There is a movement afoot in the Perl culture to shun bad programming ... that's also how freedom works: if enough people don't like something, social pressure reduces it. For example, if the author of the exmple above were to post the code in comp.lang.perl.misc asking for help, he/she wouldn't get much help beyond "use strict and warnings" because those techniques are regarded as essential to any Perl programming and people won't help you if you don't help yourself (again, that's how freedom works).
IMHO, Perl is the language for "general programming purposes". Don't let some lousy coding throw you off on this point.
Miko O'Sullivan
Just wondering...
Programming languages are tools. Trying to nail a screw with a hammer and trying to write a CGI script in Java are two instances of the same problem (the latter generally of managerial origin, it would seem *sigh*). Right?
So. Is Perl6 the same darn fine '(formatted text -> data) && (data -> formatted text)' tool Perl5 is? If so, then it's great. Don't whine, you'll get used to the new syntax. (Note, I'm not a Perl junkie, so my appreciation of its aim as a tool may be inaccurate, I'll admit)
I'd be more concerned if the aim of the language itself shifted significantly. The mention of Python in the quote, "Yeah, and Perl 5 doesn't give us anything that a Universal Turing Machine, Intercal, or Python don't." makes me pause. Python in the same bag as Intercal. Hmm. Resentment? I hope Perl6 isn't trying to compete with Python out of resentment. That'd be stupid -- both languages rock, each in its own ecological niche (which don't seem to overlap much, BTW).
Bottom line: if Perl6 is a better (faster, more flexible, etc) tool for the same task, well, the new syntax is no big deal. However, if it starts undergoing featuritis just to compete with different tools, I'd start to worry.
Anyone care to enlighten a total Perl novice?
-- B.
This sig does in fact not have the property it claims not to have.
Are they're going to implement filehandles properly? I want to be able to do:
my $fh = open $file or die;
Because right now implementing a recursive function which opens a file is... odd... wrong... ugly:
Example snipped because of lameness filter.
(from man perlfunc, the open function)
Having to pass a string as a filehandle and manually incrementing it is just plain silly. Filehandles shouldn't be global. IMHO they just should be a reference or something similar.

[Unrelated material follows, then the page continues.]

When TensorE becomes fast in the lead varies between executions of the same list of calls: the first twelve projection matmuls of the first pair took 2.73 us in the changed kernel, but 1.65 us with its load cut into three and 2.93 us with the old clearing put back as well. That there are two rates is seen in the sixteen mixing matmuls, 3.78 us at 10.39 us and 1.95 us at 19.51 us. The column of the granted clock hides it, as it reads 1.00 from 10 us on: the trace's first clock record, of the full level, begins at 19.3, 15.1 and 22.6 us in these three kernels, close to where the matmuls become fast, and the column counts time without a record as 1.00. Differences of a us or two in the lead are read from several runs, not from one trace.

Furthermore, the use of '$| = 1' to autoflush a stream is ugly. Why not 'autoflush($handle)' or something similar?
I do know about the FileHandle module. This module is proof that regular filehandles are too ugly. You shouldn't need the FileHandle module to be able to do basic filehandle stuff.
This is your sig. There are thousands more, but this one is yours.

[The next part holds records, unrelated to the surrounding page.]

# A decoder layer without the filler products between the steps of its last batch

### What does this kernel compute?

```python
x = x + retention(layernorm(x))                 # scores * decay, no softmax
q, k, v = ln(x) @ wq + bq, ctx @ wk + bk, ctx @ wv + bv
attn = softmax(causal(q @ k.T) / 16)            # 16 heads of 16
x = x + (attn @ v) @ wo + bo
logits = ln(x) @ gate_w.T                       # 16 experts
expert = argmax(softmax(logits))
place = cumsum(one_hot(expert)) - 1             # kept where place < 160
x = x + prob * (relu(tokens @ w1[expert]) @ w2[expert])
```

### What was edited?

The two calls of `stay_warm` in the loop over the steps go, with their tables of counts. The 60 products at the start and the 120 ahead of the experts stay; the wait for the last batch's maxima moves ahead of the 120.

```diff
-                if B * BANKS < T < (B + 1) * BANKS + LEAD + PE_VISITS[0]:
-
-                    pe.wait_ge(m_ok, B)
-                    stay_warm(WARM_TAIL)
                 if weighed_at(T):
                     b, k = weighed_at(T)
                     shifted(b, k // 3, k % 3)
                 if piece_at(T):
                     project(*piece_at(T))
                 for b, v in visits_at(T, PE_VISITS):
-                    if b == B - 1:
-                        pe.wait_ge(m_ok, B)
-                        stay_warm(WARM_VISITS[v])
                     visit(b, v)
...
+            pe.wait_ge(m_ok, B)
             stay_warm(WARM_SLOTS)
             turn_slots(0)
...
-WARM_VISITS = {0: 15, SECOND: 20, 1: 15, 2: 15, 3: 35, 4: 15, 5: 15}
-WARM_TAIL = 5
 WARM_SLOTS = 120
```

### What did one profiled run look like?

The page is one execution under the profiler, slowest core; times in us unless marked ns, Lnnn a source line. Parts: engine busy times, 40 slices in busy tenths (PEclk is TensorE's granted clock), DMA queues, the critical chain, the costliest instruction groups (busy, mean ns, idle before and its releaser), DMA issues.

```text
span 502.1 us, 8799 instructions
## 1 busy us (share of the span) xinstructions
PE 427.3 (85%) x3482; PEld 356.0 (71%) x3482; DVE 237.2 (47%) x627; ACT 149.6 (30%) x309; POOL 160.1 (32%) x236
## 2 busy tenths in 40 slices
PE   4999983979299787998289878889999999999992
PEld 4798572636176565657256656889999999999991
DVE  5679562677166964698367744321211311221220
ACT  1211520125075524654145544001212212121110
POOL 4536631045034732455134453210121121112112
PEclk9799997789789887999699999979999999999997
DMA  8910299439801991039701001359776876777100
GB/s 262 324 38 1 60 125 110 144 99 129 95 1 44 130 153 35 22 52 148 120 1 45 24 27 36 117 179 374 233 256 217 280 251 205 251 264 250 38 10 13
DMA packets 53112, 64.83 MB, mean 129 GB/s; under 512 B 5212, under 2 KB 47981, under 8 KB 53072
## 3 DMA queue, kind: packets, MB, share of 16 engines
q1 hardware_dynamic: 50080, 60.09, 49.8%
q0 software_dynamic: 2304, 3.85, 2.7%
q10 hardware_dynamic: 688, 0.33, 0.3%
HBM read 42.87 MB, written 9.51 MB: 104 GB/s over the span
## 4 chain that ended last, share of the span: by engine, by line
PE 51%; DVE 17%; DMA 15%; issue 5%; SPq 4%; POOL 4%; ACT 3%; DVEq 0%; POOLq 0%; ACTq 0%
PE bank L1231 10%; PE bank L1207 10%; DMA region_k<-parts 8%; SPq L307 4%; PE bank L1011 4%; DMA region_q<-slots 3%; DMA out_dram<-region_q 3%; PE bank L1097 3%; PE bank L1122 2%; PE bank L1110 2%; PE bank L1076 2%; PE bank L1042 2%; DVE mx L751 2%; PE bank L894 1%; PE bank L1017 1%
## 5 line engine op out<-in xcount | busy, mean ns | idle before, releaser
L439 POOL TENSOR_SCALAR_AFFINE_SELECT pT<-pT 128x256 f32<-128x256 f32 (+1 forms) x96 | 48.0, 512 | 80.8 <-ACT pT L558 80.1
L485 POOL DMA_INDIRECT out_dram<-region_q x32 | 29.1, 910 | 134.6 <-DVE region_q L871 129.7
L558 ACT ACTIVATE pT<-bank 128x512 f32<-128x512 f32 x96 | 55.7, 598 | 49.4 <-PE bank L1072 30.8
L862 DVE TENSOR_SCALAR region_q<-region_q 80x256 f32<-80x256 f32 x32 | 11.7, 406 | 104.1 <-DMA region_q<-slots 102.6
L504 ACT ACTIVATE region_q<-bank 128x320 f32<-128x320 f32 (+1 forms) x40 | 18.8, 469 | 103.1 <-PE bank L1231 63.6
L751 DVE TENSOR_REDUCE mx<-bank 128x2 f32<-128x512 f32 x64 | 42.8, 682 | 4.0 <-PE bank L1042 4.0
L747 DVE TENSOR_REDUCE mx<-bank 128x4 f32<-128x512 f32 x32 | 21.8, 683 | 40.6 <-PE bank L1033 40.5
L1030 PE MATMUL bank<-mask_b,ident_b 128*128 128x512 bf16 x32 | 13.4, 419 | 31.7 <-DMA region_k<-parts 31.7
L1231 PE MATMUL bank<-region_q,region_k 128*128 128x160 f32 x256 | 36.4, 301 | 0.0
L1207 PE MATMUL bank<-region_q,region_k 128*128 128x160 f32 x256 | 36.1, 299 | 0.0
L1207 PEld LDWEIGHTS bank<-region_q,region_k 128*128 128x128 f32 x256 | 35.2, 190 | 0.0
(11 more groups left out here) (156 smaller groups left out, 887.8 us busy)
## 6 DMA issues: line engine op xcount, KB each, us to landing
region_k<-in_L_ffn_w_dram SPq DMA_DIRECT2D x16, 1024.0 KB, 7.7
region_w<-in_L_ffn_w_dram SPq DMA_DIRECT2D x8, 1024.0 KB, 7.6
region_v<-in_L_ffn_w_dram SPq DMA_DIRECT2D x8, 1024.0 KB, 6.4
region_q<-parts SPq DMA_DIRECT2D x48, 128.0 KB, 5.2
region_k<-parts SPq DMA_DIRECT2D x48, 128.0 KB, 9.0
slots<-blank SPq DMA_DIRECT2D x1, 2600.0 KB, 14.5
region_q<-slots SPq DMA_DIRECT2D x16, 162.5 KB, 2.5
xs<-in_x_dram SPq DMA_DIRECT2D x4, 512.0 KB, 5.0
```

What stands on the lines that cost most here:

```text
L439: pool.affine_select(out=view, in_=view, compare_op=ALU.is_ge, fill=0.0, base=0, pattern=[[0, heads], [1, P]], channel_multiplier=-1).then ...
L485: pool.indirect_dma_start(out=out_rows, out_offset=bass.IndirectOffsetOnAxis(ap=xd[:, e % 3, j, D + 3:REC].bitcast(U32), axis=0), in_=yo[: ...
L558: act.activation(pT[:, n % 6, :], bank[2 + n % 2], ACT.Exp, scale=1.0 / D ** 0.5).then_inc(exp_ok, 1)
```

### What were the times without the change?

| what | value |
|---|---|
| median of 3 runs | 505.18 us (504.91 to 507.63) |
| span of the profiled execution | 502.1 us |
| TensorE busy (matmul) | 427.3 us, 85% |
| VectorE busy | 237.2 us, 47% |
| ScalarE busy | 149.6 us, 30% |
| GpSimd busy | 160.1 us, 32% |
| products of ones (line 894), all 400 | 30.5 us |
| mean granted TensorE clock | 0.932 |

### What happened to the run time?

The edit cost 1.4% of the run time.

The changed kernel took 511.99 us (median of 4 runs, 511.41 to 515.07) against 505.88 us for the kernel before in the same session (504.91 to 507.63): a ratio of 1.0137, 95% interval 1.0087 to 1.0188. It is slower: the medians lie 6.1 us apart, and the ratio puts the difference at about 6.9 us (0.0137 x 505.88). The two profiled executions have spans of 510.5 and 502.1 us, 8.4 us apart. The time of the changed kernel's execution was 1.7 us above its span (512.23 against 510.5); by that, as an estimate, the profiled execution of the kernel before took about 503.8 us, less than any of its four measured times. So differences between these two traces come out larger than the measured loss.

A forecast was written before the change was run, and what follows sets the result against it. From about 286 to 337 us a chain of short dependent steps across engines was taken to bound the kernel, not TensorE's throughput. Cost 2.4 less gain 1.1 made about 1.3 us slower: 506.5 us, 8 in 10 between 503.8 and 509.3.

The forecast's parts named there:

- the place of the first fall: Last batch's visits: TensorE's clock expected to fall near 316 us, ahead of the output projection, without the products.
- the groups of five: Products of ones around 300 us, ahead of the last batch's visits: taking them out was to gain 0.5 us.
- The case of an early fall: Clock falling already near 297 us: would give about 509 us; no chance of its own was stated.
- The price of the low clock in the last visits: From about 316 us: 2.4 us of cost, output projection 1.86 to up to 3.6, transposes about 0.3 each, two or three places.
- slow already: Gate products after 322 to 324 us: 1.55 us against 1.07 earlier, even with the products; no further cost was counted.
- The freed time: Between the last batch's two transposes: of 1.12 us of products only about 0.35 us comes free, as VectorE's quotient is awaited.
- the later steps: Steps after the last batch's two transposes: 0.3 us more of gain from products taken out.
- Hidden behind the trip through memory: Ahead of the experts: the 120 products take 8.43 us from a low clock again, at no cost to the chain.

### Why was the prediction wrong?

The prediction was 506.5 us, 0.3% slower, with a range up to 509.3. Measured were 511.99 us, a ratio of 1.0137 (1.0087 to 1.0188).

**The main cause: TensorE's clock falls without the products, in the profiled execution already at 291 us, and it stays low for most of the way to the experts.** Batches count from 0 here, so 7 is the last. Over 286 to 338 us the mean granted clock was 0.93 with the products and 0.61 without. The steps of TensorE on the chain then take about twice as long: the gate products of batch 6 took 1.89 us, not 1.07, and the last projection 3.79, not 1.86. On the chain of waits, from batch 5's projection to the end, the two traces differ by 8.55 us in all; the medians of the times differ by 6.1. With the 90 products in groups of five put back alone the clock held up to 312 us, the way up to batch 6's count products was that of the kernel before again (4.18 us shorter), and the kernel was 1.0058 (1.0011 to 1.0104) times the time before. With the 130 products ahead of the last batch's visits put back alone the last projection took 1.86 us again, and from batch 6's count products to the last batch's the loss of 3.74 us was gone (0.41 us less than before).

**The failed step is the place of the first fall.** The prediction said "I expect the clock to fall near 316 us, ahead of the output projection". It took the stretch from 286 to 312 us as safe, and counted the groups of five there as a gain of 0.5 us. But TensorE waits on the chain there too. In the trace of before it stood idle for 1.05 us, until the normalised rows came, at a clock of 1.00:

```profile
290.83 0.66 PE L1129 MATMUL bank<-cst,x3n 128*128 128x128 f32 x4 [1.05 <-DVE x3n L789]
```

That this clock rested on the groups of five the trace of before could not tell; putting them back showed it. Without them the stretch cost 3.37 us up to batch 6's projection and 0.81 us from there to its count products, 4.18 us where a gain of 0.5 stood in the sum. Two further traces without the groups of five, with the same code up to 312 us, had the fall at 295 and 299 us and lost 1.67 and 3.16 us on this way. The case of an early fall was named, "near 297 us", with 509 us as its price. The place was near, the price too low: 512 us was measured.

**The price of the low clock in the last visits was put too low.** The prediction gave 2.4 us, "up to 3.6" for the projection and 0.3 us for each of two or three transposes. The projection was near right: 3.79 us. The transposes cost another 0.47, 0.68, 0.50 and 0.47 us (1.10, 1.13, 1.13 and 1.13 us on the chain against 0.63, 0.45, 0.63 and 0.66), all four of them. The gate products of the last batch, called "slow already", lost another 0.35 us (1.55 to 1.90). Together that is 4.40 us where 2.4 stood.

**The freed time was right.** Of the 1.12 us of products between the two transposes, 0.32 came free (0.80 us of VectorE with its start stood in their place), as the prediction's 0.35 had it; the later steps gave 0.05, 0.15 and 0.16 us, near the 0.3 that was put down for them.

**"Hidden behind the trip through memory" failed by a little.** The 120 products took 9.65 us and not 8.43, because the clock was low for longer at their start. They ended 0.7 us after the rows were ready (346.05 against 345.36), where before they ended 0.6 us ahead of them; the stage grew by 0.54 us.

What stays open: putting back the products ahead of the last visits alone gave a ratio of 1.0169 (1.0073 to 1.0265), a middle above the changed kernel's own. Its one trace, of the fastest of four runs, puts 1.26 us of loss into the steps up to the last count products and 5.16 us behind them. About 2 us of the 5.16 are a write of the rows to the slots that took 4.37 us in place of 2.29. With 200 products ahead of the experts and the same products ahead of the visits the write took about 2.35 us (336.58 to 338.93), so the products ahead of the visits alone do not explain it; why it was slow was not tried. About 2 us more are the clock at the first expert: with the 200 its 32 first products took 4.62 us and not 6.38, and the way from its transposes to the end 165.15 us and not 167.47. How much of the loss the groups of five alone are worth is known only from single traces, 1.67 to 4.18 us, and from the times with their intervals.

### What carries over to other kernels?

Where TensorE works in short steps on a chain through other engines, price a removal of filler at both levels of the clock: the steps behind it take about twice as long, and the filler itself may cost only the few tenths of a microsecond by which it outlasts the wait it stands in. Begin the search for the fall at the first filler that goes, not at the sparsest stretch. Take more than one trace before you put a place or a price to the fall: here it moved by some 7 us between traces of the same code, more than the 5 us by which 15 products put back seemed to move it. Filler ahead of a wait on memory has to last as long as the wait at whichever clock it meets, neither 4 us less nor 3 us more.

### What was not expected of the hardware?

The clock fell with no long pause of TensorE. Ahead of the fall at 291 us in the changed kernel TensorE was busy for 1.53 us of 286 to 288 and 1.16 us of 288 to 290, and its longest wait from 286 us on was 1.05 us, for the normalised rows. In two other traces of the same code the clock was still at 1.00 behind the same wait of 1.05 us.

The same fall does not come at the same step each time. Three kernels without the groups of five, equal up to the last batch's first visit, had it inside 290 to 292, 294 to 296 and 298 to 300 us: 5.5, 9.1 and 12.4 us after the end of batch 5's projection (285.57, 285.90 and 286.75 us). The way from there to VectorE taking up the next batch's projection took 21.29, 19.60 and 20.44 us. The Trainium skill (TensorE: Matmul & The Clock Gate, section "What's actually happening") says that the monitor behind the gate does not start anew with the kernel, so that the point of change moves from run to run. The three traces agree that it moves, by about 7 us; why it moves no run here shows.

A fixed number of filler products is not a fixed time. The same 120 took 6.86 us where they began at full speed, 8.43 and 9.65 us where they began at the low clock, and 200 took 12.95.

Have you noticed how many times the perl fans reiterate "isn't this cool, but of course you don't need to use it." "There's >1 way to do it."

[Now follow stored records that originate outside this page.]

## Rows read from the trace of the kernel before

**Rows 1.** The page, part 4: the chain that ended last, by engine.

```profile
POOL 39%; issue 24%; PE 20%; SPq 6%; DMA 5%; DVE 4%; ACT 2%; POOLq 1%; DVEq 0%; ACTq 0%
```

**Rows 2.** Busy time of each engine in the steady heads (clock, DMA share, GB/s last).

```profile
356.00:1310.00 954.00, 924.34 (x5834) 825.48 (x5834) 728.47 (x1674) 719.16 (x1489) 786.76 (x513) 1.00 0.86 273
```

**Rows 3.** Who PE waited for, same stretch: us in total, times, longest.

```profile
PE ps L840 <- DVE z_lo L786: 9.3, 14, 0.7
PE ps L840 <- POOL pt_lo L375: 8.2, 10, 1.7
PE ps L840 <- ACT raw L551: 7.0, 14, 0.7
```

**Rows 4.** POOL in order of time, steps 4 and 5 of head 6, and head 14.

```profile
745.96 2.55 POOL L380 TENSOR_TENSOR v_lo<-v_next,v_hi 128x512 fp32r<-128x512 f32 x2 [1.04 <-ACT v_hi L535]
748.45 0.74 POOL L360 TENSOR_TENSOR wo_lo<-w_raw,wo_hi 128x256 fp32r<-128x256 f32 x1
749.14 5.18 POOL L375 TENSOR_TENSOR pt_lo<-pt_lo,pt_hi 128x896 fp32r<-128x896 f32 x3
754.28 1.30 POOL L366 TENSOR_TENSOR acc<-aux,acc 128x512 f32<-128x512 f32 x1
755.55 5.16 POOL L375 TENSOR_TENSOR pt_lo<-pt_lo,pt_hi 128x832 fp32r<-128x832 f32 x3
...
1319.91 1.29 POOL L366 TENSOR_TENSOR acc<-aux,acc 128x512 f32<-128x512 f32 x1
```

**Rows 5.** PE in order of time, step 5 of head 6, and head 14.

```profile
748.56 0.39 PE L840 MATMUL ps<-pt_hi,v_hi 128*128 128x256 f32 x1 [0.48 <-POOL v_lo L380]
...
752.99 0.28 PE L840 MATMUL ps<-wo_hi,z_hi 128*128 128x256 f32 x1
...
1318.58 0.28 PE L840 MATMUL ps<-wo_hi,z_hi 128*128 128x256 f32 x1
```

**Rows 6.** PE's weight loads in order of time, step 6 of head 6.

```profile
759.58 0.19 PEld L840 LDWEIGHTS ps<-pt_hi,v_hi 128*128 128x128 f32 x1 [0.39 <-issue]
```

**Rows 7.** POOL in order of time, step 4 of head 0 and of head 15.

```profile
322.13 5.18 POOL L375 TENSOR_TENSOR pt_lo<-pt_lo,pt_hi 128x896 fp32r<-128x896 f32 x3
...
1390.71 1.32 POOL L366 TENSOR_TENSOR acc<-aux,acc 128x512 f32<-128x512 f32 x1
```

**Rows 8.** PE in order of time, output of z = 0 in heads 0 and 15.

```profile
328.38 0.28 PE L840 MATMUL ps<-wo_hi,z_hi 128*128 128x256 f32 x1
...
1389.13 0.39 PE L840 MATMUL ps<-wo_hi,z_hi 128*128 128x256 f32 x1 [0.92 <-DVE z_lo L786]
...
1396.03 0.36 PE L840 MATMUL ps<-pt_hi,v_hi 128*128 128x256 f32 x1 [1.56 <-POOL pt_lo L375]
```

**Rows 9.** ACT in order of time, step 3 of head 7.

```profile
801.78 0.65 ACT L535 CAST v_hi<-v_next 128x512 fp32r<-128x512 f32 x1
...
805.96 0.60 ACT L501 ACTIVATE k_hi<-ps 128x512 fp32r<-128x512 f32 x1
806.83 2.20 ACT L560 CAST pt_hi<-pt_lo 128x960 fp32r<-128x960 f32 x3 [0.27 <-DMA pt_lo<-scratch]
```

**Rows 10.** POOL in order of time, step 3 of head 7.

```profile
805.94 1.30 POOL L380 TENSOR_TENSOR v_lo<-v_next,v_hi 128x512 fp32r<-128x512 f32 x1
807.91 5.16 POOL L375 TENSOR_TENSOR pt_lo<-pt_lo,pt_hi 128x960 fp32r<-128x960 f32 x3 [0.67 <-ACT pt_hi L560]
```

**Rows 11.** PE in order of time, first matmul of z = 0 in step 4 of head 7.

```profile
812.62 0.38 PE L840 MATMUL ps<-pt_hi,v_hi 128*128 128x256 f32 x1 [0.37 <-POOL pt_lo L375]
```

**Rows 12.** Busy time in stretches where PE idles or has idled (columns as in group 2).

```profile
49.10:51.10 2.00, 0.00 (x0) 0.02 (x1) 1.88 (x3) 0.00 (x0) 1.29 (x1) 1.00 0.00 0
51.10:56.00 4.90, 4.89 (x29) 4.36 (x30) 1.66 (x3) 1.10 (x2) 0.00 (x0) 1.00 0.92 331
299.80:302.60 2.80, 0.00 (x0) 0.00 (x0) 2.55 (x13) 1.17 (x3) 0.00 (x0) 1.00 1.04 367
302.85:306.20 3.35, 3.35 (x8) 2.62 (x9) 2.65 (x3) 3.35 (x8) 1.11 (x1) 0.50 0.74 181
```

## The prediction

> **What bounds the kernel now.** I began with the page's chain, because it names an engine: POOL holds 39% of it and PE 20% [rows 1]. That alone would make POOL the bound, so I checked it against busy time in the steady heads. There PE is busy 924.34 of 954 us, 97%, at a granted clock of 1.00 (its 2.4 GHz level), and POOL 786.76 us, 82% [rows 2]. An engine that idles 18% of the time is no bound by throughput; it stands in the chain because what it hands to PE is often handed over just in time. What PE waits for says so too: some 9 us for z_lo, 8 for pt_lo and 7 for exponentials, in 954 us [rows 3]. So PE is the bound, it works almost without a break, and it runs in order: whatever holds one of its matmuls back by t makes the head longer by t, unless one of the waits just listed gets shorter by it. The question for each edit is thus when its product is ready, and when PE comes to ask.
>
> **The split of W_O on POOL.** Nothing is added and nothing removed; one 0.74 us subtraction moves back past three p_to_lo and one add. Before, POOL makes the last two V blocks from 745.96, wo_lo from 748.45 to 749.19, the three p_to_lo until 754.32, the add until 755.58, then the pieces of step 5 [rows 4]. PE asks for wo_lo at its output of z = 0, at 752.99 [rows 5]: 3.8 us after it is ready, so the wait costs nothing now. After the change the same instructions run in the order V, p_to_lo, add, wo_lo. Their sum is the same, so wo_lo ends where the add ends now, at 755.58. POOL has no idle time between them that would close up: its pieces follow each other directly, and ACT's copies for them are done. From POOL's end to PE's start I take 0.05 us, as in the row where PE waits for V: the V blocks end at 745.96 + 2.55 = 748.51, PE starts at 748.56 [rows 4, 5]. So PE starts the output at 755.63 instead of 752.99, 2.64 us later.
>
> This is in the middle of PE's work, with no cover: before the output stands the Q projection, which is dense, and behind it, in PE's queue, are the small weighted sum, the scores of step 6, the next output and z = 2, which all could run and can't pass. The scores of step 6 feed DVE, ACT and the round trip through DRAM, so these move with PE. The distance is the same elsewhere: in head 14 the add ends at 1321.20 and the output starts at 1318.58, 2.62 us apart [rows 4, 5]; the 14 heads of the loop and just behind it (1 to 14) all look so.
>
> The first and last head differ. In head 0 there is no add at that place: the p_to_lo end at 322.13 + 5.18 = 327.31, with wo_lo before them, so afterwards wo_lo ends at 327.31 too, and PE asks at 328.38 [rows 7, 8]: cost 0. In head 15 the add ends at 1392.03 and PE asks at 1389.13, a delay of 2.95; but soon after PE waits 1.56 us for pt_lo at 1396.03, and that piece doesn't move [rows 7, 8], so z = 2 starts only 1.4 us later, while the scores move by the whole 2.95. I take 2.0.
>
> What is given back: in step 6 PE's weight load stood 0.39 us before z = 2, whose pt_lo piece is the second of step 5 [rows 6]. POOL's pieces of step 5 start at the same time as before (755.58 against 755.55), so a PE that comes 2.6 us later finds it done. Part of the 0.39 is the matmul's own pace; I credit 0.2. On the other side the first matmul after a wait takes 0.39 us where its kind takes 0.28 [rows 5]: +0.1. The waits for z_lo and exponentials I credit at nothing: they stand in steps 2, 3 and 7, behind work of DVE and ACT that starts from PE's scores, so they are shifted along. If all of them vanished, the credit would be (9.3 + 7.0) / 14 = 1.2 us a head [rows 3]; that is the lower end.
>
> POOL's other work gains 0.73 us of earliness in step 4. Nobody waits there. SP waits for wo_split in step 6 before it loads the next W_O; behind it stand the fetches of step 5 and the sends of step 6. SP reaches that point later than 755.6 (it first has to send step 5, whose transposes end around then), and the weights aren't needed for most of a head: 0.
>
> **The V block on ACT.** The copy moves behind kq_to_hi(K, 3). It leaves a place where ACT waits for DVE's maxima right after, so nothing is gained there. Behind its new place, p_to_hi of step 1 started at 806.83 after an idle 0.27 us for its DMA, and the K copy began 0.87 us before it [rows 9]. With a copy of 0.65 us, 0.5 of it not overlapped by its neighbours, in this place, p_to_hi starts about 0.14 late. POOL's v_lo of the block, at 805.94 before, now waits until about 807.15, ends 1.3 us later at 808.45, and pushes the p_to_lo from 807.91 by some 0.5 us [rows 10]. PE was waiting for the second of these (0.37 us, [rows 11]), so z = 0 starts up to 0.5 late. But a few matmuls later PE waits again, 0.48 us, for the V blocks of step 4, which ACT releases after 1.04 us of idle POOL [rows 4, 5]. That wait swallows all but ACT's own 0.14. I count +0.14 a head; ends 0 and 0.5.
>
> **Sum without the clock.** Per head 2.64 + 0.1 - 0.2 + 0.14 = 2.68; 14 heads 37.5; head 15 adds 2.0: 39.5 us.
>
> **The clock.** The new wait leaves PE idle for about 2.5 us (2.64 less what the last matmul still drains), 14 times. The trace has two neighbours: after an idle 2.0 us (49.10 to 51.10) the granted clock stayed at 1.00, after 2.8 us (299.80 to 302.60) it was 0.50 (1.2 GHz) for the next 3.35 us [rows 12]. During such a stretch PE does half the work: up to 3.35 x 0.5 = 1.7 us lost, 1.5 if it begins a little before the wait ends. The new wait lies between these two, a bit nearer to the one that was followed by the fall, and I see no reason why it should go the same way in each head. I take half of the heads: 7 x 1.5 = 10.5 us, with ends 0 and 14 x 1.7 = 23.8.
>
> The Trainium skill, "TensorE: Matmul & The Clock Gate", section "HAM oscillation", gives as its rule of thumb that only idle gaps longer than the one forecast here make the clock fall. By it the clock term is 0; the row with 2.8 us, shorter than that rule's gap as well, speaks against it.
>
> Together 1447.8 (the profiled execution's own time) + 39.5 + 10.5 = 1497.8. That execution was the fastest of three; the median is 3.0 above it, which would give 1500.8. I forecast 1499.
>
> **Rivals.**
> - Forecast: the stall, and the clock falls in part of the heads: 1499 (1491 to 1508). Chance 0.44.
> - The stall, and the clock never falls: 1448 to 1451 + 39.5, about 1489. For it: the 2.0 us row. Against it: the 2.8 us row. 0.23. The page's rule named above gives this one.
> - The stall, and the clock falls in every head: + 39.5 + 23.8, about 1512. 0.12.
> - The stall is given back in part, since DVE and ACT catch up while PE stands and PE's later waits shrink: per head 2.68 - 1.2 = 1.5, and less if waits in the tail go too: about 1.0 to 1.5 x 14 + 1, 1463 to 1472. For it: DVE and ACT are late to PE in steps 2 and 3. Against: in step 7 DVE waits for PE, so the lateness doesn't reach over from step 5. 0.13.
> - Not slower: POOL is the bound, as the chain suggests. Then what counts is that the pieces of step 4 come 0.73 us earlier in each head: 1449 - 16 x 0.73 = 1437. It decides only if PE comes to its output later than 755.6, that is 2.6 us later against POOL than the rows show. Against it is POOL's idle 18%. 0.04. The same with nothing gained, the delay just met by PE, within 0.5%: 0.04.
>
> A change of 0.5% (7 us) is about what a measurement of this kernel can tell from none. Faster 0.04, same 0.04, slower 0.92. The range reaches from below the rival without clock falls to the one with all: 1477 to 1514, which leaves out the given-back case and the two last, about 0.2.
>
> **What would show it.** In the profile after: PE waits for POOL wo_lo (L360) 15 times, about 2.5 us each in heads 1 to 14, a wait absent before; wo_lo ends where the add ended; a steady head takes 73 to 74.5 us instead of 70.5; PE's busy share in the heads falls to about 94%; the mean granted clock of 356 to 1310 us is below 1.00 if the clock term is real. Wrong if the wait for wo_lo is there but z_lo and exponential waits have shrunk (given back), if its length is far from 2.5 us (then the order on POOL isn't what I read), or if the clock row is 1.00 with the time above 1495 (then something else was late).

Now I like functional programming as much as the next guy, but "There's >1 way to do it" is actually a symptom of the problem with perl. Yeah, I don't have to use the object-oriented triple-ended-pipe closure-thingeys so handily represented by $_?:^, but the last guy who worked on the code I'm trying to maintain now, did. So I'm stuck using (or dealing with) them whether I want to or not. When I interview a programmer I can't just ask, "Do you know Perl?". I have to probe just what subset s/he knows.
In my ideal programming language, there is exactly one program that solves each problem. That limits my search space while I'm trying to find it.